This study aims to explore the mechanism of cyclic tensile stress (CTS) on human chondrocytes (CHs) relating to the reactive oxygen species (ROS) generation and extracellular matrix (ECM) stability in vitro. A well-established CTS model with 5%, 10%, or 20% elongation was performed for CHs stretching.
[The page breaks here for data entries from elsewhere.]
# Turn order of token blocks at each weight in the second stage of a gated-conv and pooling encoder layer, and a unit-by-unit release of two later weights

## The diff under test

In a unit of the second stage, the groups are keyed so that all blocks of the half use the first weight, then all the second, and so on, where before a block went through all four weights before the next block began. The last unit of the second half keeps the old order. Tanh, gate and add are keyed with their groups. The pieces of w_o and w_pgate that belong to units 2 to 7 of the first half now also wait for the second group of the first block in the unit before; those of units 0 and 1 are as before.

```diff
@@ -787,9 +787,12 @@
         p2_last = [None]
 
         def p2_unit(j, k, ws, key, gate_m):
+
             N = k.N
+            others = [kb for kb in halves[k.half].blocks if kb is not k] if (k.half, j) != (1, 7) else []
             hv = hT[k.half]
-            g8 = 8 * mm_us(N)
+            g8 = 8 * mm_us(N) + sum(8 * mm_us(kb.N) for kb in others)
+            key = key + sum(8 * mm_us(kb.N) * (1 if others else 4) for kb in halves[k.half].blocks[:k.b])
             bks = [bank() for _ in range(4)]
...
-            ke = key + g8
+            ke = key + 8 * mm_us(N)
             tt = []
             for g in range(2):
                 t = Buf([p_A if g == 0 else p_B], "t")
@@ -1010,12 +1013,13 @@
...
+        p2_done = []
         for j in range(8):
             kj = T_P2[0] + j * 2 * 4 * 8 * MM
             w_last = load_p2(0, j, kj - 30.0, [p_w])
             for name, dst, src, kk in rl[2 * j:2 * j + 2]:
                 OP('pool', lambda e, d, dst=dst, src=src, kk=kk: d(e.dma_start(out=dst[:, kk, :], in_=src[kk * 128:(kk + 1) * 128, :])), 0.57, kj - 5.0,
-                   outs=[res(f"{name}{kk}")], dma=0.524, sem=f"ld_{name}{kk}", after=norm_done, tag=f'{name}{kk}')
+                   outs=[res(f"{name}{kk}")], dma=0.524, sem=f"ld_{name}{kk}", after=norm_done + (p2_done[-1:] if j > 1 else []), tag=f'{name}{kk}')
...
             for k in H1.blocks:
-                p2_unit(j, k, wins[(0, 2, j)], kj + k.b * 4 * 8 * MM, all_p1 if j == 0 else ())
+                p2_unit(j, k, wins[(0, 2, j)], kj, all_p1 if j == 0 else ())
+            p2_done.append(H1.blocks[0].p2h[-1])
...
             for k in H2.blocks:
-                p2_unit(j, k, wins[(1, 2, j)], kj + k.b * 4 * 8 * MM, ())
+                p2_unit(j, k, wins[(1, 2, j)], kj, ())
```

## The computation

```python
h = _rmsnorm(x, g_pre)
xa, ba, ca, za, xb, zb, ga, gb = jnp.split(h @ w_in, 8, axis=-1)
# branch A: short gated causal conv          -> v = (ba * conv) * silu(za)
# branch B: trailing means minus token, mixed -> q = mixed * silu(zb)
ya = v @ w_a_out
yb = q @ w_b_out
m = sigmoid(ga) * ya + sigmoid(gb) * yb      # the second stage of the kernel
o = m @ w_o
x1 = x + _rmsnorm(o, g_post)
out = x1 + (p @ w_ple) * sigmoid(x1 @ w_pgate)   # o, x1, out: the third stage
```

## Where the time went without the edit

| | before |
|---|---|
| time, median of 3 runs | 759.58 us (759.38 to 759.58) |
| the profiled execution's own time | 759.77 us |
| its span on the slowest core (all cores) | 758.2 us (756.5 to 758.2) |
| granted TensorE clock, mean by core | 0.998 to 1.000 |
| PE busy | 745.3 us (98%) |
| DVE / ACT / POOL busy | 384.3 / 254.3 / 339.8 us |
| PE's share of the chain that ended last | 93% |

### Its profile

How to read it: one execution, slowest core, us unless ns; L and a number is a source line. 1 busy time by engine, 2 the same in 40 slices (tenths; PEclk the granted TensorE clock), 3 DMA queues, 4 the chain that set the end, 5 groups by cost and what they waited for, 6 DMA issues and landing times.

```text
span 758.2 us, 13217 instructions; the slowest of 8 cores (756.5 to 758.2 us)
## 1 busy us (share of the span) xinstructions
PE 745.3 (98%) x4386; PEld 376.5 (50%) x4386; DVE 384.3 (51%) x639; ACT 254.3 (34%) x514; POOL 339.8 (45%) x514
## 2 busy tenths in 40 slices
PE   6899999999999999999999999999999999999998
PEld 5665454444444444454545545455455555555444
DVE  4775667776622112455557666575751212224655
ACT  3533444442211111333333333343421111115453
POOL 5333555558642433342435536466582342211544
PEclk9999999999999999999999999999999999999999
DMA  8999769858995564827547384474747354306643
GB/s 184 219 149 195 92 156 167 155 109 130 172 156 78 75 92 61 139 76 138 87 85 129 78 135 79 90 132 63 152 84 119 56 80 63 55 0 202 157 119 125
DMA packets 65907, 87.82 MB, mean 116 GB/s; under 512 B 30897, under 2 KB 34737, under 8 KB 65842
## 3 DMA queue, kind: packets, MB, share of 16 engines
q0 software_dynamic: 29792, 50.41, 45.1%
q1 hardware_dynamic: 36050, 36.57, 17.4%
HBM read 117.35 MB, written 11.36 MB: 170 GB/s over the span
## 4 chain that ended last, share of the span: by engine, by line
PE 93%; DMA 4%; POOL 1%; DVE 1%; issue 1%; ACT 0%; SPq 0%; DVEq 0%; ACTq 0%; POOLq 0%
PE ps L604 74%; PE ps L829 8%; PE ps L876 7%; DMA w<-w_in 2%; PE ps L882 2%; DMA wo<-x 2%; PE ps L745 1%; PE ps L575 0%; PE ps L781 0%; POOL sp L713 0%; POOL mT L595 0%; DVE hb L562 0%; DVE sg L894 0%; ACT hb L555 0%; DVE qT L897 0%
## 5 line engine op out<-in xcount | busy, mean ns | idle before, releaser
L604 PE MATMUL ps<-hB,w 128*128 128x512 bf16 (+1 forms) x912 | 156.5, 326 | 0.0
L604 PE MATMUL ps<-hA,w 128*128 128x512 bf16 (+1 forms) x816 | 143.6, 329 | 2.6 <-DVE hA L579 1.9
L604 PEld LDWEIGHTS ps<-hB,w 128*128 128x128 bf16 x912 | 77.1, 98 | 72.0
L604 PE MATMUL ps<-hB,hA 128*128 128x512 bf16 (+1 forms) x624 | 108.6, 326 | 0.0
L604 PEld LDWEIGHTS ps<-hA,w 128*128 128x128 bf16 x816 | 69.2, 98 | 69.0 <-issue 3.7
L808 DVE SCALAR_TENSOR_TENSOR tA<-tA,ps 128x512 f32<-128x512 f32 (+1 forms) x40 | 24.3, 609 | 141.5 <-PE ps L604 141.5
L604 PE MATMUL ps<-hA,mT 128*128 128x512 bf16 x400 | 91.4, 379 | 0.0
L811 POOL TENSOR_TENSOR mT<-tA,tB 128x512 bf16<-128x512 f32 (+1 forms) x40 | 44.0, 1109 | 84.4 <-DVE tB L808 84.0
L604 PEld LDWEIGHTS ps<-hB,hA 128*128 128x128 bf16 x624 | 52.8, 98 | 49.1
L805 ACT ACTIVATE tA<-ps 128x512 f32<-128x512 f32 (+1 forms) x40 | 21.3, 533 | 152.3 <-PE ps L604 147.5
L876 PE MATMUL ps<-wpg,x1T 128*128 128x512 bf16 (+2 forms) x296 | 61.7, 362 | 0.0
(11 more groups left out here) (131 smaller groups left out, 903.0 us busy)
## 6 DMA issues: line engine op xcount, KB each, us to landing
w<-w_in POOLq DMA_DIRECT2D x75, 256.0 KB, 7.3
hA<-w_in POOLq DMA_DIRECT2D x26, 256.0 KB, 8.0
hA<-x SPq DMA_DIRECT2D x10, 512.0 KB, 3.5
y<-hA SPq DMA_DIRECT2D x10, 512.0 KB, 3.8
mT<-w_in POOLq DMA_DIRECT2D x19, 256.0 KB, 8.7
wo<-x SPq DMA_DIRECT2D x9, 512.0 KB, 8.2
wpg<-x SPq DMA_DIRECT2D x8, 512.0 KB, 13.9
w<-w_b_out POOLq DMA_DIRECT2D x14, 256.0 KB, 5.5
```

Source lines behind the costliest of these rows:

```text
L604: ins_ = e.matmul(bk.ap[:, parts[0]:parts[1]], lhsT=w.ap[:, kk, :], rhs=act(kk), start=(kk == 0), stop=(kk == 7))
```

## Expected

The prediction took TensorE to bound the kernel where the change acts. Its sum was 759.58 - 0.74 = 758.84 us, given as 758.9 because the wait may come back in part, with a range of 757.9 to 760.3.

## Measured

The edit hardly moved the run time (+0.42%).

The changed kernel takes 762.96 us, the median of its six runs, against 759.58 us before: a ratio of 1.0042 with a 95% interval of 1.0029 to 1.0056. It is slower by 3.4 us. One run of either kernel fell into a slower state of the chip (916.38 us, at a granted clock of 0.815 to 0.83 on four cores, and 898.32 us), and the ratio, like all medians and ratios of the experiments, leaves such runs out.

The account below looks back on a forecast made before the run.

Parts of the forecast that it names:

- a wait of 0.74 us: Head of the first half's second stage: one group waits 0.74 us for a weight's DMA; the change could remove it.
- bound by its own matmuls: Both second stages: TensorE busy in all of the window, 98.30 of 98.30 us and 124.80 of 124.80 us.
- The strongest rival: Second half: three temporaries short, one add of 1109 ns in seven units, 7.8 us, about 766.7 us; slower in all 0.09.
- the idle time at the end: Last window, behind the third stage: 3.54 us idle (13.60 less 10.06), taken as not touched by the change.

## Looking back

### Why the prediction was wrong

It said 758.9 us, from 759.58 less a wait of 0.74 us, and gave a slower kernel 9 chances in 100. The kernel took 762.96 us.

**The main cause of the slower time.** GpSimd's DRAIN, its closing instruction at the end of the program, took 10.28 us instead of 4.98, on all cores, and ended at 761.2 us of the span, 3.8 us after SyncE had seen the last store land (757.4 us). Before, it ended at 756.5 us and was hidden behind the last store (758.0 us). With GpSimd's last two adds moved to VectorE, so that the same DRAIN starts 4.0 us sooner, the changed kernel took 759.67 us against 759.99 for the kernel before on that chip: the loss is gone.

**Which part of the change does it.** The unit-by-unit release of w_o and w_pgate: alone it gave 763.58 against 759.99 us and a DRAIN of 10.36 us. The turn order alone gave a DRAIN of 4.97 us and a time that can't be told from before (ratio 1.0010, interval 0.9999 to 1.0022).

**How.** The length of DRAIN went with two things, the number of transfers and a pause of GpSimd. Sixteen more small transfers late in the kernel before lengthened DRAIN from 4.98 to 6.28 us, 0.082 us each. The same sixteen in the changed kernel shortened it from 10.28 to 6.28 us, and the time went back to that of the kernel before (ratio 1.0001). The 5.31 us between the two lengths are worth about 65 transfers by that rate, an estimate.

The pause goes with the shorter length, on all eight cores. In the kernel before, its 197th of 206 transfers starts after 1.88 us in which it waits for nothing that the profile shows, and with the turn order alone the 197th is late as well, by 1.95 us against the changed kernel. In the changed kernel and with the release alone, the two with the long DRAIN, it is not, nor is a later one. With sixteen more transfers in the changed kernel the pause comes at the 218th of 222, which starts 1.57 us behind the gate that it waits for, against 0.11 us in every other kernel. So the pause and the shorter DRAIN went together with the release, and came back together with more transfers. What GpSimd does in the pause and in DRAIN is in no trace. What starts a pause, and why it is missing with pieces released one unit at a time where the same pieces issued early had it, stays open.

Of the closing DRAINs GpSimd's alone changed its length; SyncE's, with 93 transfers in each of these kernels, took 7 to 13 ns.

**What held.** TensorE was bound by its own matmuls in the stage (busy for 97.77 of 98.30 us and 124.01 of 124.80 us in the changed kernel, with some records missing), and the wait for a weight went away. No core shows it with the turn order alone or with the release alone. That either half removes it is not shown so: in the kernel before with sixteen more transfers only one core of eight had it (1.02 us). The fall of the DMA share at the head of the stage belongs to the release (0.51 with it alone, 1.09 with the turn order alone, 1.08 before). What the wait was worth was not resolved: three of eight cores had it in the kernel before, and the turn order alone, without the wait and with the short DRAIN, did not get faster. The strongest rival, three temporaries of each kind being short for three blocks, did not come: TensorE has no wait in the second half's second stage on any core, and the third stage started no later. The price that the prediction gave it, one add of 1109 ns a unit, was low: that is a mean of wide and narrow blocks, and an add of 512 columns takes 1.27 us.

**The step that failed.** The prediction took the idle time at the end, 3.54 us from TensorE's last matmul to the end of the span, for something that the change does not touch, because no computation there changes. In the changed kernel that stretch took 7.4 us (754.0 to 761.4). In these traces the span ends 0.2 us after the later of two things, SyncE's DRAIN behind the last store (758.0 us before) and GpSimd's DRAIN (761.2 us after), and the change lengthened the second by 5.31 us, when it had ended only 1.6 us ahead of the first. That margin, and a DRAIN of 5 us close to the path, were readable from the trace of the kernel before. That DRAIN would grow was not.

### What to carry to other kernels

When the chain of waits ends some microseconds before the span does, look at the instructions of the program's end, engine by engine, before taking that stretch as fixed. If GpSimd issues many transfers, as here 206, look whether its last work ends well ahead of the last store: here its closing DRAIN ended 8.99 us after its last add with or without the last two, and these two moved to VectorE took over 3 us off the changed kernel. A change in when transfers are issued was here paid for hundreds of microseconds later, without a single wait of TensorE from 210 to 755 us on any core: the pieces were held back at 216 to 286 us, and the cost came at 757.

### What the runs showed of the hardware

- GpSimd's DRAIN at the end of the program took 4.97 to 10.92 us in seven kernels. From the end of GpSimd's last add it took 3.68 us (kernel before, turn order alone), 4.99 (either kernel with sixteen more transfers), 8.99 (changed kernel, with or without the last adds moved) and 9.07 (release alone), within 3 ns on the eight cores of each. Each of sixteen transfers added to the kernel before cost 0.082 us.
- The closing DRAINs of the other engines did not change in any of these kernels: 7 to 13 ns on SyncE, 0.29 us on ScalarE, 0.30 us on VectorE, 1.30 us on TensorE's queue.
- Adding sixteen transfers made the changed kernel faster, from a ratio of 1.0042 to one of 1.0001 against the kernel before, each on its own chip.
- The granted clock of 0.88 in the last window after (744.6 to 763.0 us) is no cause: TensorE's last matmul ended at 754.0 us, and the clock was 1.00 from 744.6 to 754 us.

After CTS, the cell viability, total ROS level, main ECM components, matrix metalloproteinase (MMP), tissue inhibitor of metalloproteinase (TIMP), F-actin density, and some anti-oxidative enzymes were analyzed. Additionally, the antioxidant N-acetylcysteine (NAC) and cytochalasin D were used to suppress the ROS production and F-actin polymerization when the CHs underwent CTS, respectively. The treatment of 20% elongation-CST significantly decreased the CH viability and the expressions of collagen II, aggrecan, anti-oxidative enzymes and TIMP3/4, however, it increased the ROS accumulation, F-actin polymerization, and the expression of collagen I and MMP3/13. In contrast, the application of NAC and cytochalasin D could partly rescue the CHs from the injury caused by the high CTS. Therefore, high CTS disrupts the ECM by remodeling the F-actin cytoskeleton and promoting ROS production. Cytochalasin D and NAC are effective in rejecting F-actin cytoskeleton polymerization, and ROS accumulation through a potential synergetic process, which alleviates the ECM injury caused by High CTS.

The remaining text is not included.